- **ABOUT THIS TASK**:
Which of the lines below hold the word "groups"? Pull each of them out.

THE DATA: Begin

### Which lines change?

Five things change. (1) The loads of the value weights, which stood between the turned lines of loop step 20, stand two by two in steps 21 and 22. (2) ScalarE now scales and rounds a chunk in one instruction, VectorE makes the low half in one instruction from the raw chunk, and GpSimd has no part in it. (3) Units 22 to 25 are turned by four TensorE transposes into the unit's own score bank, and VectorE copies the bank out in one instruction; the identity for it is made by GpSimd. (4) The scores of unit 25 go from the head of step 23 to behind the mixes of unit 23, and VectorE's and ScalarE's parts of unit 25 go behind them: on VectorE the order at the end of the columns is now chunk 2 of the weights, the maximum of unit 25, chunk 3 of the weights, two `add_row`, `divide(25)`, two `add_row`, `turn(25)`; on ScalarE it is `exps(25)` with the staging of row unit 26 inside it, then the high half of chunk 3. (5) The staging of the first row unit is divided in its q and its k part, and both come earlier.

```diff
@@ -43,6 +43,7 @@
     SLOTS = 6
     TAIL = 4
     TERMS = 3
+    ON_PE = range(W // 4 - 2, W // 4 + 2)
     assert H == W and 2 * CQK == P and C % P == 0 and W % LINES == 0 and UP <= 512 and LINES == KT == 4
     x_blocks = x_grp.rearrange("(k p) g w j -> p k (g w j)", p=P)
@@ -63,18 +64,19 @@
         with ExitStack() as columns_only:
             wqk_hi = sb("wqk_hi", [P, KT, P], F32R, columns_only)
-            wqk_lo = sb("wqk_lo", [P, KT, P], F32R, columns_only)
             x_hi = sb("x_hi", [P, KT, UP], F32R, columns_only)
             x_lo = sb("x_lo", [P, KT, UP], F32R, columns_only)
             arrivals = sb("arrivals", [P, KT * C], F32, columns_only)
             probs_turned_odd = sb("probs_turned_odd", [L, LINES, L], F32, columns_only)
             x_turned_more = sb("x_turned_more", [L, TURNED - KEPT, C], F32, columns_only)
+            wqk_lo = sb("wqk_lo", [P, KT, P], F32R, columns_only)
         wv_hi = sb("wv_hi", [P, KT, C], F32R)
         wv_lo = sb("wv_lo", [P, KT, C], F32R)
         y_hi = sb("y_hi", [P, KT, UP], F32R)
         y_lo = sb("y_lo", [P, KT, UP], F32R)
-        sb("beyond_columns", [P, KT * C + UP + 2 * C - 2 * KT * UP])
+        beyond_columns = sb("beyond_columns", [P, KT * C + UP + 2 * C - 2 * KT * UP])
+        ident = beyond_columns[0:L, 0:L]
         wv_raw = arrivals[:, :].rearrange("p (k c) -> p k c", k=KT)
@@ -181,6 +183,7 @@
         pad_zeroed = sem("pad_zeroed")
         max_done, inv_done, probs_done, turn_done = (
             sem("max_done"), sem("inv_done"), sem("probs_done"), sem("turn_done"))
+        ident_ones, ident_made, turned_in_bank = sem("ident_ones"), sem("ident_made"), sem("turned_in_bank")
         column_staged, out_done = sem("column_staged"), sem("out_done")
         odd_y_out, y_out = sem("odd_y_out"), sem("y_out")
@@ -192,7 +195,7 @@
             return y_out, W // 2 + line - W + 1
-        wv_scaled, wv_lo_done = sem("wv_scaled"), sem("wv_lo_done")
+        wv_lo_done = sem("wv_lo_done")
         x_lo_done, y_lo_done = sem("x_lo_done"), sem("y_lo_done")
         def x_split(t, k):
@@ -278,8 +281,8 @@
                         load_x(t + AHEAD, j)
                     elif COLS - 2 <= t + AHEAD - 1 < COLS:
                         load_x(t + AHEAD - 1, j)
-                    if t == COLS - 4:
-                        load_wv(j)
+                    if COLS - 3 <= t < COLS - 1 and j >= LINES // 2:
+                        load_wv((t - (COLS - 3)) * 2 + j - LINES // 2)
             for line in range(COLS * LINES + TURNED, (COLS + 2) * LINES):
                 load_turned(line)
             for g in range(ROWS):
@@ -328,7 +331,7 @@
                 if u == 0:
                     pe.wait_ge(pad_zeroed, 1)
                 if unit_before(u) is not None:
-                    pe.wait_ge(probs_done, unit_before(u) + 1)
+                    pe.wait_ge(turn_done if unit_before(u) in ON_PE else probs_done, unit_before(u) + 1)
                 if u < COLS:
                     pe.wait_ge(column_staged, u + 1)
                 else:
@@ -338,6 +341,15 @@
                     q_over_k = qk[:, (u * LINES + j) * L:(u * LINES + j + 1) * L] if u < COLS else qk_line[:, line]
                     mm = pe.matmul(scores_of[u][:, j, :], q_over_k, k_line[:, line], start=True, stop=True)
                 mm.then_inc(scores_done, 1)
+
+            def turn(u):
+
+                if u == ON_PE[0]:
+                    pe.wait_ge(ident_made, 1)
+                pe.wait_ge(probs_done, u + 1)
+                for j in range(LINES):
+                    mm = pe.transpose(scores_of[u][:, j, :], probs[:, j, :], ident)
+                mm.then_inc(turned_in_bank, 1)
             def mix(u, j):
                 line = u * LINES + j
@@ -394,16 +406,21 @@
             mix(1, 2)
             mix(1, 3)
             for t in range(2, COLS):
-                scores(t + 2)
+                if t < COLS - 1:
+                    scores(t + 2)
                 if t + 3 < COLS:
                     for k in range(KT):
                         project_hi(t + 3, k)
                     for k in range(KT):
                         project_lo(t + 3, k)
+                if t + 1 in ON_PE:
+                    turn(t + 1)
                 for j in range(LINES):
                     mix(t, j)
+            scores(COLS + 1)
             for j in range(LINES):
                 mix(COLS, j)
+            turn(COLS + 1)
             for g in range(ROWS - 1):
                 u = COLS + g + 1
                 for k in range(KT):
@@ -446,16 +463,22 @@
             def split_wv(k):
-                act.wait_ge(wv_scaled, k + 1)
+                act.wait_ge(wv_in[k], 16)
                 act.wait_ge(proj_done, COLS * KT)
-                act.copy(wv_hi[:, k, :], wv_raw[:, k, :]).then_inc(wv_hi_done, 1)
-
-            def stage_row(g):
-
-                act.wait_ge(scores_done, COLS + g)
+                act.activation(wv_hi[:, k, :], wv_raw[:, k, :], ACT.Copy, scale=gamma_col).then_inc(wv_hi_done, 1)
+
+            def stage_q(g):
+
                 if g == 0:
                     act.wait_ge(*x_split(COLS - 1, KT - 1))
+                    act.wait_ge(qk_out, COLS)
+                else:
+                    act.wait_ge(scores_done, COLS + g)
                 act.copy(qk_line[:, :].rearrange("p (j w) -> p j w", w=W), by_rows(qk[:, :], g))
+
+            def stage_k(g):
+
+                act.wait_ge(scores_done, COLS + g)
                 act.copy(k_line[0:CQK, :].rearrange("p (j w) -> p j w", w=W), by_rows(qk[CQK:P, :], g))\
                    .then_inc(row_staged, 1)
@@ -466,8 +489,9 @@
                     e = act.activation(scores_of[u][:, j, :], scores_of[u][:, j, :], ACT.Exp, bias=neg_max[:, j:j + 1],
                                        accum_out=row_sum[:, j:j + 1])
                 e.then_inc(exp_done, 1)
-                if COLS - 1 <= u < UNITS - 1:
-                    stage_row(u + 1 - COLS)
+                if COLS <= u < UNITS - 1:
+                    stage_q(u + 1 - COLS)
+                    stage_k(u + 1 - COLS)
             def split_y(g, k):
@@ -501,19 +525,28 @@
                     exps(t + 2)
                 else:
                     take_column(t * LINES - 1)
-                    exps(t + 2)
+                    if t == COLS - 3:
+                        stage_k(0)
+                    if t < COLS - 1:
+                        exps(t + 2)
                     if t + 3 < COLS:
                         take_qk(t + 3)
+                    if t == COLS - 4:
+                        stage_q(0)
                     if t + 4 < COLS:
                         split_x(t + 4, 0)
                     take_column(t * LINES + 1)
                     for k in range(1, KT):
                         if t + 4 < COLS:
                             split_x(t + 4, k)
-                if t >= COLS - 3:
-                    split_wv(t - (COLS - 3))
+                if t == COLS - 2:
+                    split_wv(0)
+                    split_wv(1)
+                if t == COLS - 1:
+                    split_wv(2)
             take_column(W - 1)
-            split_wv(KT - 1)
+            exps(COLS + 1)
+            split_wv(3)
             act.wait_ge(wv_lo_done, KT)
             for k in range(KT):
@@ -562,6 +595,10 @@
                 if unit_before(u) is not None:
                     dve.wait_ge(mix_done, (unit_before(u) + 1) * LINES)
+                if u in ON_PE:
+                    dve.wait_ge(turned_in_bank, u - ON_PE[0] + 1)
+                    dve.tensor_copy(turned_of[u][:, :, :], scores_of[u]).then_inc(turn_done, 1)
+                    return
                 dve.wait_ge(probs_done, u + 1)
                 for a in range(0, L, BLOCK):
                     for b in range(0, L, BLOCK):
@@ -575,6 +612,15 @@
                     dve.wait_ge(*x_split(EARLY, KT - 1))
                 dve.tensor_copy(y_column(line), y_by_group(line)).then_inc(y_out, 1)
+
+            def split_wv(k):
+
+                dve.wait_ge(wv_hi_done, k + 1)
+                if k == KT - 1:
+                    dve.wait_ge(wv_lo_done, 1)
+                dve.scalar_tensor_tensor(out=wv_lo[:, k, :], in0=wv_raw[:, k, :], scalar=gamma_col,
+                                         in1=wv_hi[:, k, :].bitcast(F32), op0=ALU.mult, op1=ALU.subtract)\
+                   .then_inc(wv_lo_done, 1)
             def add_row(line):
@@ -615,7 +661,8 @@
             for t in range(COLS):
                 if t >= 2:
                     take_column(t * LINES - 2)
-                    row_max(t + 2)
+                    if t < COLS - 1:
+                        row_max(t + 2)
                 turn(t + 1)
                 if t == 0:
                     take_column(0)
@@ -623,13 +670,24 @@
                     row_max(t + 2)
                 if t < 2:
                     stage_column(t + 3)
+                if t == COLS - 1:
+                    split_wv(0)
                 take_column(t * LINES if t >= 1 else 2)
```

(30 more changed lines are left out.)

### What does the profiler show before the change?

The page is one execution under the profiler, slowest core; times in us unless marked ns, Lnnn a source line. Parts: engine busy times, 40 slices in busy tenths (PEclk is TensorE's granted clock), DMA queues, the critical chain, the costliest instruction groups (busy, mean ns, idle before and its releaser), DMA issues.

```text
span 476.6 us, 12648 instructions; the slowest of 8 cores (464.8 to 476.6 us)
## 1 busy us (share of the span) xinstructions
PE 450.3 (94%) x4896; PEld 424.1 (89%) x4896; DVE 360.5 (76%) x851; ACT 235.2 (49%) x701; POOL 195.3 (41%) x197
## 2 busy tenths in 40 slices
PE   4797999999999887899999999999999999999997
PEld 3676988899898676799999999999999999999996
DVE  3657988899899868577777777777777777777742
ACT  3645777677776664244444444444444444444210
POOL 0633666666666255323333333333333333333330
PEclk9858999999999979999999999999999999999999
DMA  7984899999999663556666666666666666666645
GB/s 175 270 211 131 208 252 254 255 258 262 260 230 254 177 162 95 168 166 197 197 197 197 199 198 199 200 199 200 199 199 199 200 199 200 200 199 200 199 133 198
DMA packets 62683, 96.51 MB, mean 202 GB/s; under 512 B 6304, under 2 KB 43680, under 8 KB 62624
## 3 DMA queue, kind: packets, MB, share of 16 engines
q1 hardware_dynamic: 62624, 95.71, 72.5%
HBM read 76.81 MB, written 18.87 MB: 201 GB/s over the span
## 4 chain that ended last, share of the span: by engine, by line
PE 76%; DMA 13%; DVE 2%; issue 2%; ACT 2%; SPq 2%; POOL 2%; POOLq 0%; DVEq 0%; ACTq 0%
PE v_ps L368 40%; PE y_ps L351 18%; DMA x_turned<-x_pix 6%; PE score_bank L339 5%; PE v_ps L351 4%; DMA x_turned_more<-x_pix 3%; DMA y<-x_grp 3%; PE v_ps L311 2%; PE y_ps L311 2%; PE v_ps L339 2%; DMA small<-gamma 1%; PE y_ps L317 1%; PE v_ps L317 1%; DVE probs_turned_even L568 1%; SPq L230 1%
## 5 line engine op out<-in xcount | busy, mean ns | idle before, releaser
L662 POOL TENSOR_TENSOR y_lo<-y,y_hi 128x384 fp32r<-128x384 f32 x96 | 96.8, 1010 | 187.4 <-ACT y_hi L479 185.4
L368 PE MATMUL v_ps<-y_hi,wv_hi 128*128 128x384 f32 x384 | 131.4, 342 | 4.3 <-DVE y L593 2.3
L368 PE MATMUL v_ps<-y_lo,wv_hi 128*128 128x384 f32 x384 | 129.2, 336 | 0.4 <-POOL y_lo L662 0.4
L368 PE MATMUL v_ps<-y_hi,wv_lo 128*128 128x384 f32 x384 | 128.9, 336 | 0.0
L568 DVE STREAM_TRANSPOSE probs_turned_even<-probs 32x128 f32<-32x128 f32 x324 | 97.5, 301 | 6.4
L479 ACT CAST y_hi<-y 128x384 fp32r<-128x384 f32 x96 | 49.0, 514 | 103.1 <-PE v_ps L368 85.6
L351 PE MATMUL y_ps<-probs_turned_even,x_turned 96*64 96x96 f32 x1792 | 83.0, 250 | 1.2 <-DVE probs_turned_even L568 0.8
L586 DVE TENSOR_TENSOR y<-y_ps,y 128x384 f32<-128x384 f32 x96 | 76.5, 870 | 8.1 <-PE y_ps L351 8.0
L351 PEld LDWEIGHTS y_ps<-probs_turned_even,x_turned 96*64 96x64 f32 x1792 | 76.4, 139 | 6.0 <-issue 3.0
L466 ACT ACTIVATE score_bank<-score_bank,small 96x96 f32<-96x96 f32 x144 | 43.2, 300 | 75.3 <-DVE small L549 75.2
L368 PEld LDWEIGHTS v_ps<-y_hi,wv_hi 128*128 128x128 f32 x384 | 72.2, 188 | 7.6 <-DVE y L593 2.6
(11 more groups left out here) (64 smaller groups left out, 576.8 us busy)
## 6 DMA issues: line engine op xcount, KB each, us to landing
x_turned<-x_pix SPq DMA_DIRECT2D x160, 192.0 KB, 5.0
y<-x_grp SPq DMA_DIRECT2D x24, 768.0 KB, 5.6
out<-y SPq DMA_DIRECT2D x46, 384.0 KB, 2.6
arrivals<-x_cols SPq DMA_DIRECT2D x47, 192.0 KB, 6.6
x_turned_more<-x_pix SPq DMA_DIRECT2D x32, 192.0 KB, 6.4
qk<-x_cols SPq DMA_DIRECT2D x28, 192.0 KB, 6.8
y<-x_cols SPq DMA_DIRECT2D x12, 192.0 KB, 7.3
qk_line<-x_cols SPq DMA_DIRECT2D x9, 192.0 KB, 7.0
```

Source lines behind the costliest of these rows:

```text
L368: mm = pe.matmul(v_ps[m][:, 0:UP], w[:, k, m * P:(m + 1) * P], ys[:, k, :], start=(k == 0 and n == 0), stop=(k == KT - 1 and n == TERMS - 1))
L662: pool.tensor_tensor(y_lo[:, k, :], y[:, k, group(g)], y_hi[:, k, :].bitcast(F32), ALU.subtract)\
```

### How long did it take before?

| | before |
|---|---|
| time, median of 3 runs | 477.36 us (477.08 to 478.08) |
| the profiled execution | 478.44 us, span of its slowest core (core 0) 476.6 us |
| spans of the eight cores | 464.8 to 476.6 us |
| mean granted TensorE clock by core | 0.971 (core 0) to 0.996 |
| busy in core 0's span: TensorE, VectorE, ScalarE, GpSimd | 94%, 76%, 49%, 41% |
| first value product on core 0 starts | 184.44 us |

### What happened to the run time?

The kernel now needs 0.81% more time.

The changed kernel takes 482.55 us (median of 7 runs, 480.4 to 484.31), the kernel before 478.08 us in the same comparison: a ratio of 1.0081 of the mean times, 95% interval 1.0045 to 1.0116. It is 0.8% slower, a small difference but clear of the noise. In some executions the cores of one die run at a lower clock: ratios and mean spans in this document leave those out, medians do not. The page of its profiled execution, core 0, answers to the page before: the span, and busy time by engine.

THE DATA: End

- **ANSWER TO THE PROBLEM**:
The page is one execution under the profiler, slowest core; times in us unless marked ns, Lnnn a source line. Parts: engine busy times, 40 slices in busy tenths (PEclk is TensorE's granted clock), DMA queues, the critical chain, the costliest instruction groups (busy, mean ns, idle before and its releaser), DMA issues.
(11 more groups left out here) (64 smaller groups left out, 576.8 us busy)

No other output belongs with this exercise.